# Task brief
Below are some records; reproduce them exactly.

** Data supplied follows **

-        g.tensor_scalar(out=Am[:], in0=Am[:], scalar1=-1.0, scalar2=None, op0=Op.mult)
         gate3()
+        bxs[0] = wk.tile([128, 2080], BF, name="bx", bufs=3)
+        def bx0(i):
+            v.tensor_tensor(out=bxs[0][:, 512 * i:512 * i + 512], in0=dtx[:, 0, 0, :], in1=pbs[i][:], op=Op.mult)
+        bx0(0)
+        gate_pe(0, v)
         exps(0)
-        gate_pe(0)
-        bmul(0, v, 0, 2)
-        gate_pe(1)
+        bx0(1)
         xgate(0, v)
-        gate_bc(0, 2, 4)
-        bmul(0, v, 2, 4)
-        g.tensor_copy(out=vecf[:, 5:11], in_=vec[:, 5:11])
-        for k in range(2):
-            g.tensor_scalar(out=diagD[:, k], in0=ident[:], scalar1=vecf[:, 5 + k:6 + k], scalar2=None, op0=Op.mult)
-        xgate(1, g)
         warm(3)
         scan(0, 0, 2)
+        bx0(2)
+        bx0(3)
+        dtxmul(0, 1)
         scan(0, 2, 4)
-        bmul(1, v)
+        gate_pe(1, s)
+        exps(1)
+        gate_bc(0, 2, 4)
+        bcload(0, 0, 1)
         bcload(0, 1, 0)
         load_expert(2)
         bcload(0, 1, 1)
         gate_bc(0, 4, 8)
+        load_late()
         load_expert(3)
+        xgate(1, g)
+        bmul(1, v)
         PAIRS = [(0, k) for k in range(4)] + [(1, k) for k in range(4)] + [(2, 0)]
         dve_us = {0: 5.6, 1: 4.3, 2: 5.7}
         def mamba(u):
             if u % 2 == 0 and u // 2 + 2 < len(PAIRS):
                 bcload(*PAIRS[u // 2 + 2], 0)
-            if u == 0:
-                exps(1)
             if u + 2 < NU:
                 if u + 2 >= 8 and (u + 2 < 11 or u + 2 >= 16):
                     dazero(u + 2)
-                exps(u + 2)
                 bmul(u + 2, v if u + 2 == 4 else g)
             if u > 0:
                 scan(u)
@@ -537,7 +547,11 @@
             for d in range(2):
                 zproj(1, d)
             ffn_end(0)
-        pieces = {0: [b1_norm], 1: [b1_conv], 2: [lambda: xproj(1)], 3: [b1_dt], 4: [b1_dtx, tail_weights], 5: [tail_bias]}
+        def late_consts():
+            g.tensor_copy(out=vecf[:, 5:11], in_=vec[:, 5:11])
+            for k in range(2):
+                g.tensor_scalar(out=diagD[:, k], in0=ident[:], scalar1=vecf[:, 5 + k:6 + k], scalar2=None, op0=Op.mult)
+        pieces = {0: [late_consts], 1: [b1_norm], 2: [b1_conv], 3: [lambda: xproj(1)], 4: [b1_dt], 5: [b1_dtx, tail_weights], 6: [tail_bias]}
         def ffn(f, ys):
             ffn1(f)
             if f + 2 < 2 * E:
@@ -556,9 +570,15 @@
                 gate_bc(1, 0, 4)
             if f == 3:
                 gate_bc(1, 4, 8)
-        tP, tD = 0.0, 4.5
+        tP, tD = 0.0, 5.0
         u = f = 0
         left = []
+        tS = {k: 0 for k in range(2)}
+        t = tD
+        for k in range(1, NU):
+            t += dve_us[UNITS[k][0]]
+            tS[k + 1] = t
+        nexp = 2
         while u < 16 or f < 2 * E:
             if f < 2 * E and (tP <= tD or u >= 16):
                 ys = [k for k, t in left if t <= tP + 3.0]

** End of Data supplied **

# Answer for the task
-        g.tensor_scalar(out=Am[:], in0=Am[:], scalar1=-1.0, scalar2=None, op0=Op.mult)
         gate3()
+        bxs[0] = wk.tile([128, 2080], BF, name="bx", bufs=3)
+        def bx0(i):
+            v.tensor_tensor(out=bxs[0][:, 512 * i:512 * i + 512], in0=dtx[:, 0, 0, :], in1=pbs[i][:], op=Op.mult)
+        bx0(0)
+        gate_pe(0, v)
         exps(0)
-        gate_pe(0)
-        bmul(0, v, 0, 2)
-        gate_pe(1)
+        bx0(1)
         xgate(0, v)
-        gate_bc(0, 2, 4)
-        bmul(0, v, 2, 4)
-        g.tensor_copy(out=vecf[:, 5:11], in_=vec[:, 5:11])
-        for k in range(2):
-            g.tensor_scalar(out=diagD[:, k], in0=ident[:], scalar1=vecf[:, 5 + k:6 + k], scalar2=None, op0=Op.mult)
-        xgate(1, g)
         warm(3)
         scan(0, 0, 2)
+        bx0(2)
+        bx0(3)
+        dtxmul(0, 1)
         scan(0, 2, 4)
-        bmul(1, v)
+        gate_pe(1, s)
+        exps(1)
+        gate_bc(0, 2, 4)
+        bcload(0, 0, 1)
         bcload(0, 1, 0)
         load_expert(2)
         bcload(0, 1, 1)
         gate_bc(0, 4, 8)
+        load_late()
         load_expert(3)
+        xgate(1, g)
+        bmul(1, v)
         PAIRS = [(0, k) for k in range(4)] + [(1, k) for k in range(4)] + [(2, 0)]
         dve_us = {0: 5.6, 1: 4.3, 2: 5.7}
         def mamba(u):
             if u % 2 == 0 and u // 2 + 2 < len(PAIRS):
                 bcload(*PAIRS[u // 2 + 2], 0)
-            if u == 0:
-                exps(1)
             if u + 2 < NU:
                 if u + 2 >= 8 and (u + 2 < 11 or u + 2 >= 16):
                     dazero(u + 2)
-                exps(u + 2)
                 bmul(u + 2, v if u + 2 == 4 else g)
             if u > 0:
                 scan(u)
@@ -537,7 +547,11 @@
             for d in range(2):
                 zproj(1, d)
             ffn_end(0)
-        pieces = {0: [b1_norm], 1: [b1_conv], 2: [lambda: xproj(1)], 3: [b1_dt], 4: [b1_dtx, tail_weights], 5: [tail_bias]}
+        def late_consts():
+            g.tensor_copy(out=vecf[:, 5:11], in_=vec[:, 5:11])
+            for k in range(2):
+                g.tensor_scalar(out=diagD[:, k], in0=ident[:], scalar1=vecf[:, 5 + k:6 + k], scalar2=None, op0=Op.mult)
+        pieces = {0: [late_consts], 1: [b1_norm], 2: [b1_conv], 3: [lambda: xproj(1)], 4: [b1_dt], 5: [b1_dtx, tail_weights], 6: [tail_bias]}
         def ffn(f, ys):
             ffn1(f)
             if f + 2 < 2 * E:
@@ -556,9 +570,15 @@
                 gate_bc(1, 0, 4)
             if f == 3:
                 gate_bc(1, 4, 8)
-        tP, tD = 0.0, 4.5
+        tP, tD = 0.0, 5.0
         u = f = 0
         left = []
+        tS = {k: 0 for k in range(2)}
+        t = tD
+        for k in range(1, NU):
+            t += dve_us[UNITS[k][0]]
+            tS[k + 1] = t
+        nexp = 2
         while u < 16 or f < 2 * E:
             if f < 2 * E and (tP <= tD or u >= 16):
                 ys = [k for k, t in left if t <= tP + 3.0]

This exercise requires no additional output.